Et en effet, ça recommence toujours. C’est connu, ça passe à la télé. On diffuse les images filmées, et monnayées par les documentaristes qui disent qu’ils militent. On collectionne les images volées par des anonymes. On monte des films sur la brutalité policière-gendarme. Mais qu’est-ce qu’on voit ? Et qu’a-t-on besoin de regarder ? Faut-il avoir vu contre le bitume brûlant le visage d’un homme, qu’on a couché sur le ventre les mains attachées dans le dos, et qui meurt, le poids des corps chéris par la République l’écrasant sous le soleil de juillet ?

Personne, à Beaumont-sur-Oise en 2016, n’a vu Adama Traoré en train de mourir dans la caserne de gendarmerie, mis à part les assassins. Mais tout le monde a su qu’il y était mort. Beaucoup de désordre s’en est suivi.

Les lampadaires éteints, des cailloux, mortiers et cocktails lancés, des feux allumés, la mairie et la caserne en vue : une émeute qui dure plusieurs nuits, à Beaumont et à Persan.

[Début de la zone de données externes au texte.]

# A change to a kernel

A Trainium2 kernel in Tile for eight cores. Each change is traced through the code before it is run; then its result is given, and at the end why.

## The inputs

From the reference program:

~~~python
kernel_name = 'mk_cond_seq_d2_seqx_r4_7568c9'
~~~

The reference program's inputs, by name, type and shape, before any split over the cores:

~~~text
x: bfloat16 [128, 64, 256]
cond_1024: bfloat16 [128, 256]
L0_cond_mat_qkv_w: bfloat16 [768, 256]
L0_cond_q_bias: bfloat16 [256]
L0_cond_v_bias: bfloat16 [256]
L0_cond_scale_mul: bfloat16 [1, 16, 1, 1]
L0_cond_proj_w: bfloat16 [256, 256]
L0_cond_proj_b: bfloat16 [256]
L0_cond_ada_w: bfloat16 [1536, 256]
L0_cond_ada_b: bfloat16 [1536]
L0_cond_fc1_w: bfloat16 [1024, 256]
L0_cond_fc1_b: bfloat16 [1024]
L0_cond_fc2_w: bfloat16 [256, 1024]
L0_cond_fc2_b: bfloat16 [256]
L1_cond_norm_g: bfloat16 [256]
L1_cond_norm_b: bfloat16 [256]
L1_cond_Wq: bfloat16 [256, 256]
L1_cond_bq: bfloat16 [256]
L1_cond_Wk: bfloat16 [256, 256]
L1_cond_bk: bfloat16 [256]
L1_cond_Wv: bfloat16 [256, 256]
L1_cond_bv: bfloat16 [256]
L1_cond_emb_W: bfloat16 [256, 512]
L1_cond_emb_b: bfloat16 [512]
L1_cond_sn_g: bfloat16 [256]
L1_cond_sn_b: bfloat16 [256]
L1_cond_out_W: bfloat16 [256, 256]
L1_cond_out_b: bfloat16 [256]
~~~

Et des actes de solidarité à Mantes-la-Jolie, à Tremblay, à la prison d’Osny.

En ce mois de juin 2021, les démocrates-juges vont examiner la situation de quelques unes de ces personnes qu’ils accusent de tout ce désordre, parmi lesquelles certaines sont en prison depuis 2016. On les accuse d’avoir envoyé de la grenaille avec un fusil de chasse ! Il paraîtrait même que la carrosserie d’un véhicule pandore en fût piquée. Bien.

À l’heure où la publicité donnée aux brutalités des keufs-pandores a permis aux journaux, au mieux, de supprimer autour du mot violence un guillemet, sinon les deux même, pour désigner des actes de torture, on ne s’étonne pas que tout le monde n’aie pas envie de prendre son ticket au cinéma. Car révéler enfin que la vérité d’une démocratie tient dans sa police-gendarmerie, et son pendant judiciaire, est un si vieil épouvantail, qu’il n’effraie en rien les assassins en costume, posés dessus à compter leurs galons.

Qu’est-ce qu’une affaire de meurtre commis par la police-gendarmerie, si c’est une affaire sans vengeance ? C’est sans doute une lettre qui passe dans notre tête, et dont on n’ouvre plus l’enveloppe, parce qu’on sait ce qu’elle contient. Mais c’est une lettre qui reviendra, aussi certainement que les saisons.